The problem we are facing is between frames 140 and 500 of the game's execution (the first 4 minutes of gameplay), after that the game runs flat because we dispose the assets periodically and call System.gc. We saw in scout that the memory is indeed flat after these 500 frames (not because lack of proper disposal but because the Bitmap DisplayObjects are not created so aggressively anymore).

Our problem is these Bitmap DisplayObjects at the beginning, you can see them in green in this image:

http://dev.jojugames.com/projects/wicked/AndroidLogTutorial/002_BMDisplayObjects.png

We made an experiment in which we load, instantiate and upload to GPU memory one of the textures that's provoking instantiation of Bitmap DisplayObjects and disposed both the bitmap and the texture right away, also we called System.gc.
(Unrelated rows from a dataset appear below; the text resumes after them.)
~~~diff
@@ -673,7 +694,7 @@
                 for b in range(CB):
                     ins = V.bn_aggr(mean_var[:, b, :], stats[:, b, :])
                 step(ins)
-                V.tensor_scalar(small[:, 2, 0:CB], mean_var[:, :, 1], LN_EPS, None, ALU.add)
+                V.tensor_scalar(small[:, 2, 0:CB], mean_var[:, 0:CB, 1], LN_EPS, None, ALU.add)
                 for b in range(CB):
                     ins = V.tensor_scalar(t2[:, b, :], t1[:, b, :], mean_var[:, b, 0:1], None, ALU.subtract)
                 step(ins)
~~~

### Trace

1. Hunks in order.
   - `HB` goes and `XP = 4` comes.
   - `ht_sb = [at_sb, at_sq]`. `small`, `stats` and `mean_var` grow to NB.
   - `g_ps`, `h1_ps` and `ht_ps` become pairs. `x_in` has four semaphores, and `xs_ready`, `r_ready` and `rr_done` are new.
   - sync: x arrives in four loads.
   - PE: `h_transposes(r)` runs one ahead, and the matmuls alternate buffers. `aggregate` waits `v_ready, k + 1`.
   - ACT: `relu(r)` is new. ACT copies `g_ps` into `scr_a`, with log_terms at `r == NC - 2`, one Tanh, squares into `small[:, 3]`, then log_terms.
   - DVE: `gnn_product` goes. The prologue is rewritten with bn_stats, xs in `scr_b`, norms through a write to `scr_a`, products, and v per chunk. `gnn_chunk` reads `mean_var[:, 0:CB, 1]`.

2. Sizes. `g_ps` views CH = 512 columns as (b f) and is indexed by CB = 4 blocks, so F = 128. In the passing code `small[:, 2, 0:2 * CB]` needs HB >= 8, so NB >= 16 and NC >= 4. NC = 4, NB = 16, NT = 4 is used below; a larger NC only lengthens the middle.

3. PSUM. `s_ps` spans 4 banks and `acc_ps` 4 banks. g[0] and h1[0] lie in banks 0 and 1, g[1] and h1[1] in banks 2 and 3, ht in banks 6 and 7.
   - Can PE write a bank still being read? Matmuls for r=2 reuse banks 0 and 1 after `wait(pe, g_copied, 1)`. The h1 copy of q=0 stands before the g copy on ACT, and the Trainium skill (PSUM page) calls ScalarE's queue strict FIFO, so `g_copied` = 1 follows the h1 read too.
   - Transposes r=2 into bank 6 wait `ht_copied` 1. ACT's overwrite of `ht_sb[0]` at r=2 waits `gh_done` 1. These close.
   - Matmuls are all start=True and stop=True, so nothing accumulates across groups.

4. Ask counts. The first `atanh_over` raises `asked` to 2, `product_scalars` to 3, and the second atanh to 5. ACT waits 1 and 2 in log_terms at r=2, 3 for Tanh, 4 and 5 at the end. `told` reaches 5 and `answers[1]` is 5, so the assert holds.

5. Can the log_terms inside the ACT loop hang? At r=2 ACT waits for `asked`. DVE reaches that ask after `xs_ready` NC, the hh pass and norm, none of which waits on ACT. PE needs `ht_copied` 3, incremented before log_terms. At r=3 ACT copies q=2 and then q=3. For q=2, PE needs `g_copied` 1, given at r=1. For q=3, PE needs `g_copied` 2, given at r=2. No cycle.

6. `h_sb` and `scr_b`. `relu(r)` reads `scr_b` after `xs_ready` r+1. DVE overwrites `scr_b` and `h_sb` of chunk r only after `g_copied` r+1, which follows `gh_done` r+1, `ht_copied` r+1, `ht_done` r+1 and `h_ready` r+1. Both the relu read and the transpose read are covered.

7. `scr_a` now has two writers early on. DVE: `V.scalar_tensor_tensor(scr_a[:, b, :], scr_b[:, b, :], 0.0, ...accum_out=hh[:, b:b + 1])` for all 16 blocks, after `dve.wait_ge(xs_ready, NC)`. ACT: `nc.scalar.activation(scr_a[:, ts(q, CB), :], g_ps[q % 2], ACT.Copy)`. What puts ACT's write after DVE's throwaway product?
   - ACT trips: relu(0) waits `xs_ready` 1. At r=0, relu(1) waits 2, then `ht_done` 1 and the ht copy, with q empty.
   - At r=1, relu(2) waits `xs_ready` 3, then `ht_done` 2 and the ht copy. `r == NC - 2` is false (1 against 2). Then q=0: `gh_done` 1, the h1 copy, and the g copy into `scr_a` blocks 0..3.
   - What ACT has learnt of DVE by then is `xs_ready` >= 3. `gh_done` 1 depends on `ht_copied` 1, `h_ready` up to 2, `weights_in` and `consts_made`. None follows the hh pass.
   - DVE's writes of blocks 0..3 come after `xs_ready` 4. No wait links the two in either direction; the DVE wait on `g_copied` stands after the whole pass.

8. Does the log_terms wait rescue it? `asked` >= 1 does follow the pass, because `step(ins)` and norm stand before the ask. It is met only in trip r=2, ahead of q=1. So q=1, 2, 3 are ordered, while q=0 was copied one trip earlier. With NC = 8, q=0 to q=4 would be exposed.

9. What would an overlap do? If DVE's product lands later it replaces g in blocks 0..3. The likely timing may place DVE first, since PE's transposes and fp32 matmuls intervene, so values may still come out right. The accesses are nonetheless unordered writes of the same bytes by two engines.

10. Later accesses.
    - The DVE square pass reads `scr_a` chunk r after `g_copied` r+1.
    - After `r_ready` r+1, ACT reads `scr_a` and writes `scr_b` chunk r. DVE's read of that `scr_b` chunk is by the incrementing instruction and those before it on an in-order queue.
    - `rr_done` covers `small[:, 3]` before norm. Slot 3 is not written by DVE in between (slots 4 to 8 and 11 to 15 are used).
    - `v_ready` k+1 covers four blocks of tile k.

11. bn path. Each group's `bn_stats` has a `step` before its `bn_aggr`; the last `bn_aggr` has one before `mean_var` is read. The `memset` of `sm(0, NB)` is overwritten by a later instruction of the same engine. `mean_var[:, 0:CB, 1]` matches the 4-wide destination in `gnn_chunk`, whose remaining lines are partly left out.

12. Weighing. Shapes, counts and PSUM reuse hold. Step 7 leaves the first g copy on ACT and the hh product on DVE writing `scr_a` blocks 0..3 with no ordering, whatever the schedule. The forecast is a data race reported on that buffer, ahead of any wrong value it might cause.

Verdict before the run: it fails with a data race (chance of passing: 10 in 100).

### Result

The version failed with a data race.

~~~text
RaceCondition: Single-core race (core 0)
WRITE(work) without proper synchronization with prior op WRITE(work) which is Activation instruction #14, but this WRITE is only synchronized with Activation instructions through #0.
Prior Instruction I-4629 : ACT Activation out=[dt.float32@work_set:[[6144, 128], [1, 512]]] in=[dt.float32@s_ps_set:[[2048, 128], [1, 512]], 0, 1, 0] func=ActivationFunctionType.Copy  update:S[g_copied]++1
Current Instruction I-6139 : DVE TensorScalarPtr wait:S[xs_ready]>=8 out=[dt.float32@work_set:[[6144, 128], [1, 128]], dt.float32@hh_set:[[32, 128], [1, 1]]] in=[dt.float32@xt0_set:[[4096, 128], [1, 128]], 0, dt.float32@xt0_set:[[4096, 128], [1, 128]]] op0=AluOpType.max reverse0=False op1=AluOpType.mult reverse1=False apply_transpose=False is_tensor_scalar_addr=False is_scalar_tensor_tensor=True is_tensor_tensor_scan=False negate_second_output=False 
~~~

We noticed in scout that the bitmap was removed from CPU memory and the texture was removed from the GPU memory but the Bitmap DisplayObjects remained in main memory for about 300 frames.

It's worth mentioning that after the initial 500 frames the Bitmap DisplayObjects are not created as aggressively as they are created at the beginning of the execution, that can also be seen in the screenshot on this post.

That said, does anybody knows how tho prevent these Bitmap DisplayObjects from ever being created at the beginning of the game's execution?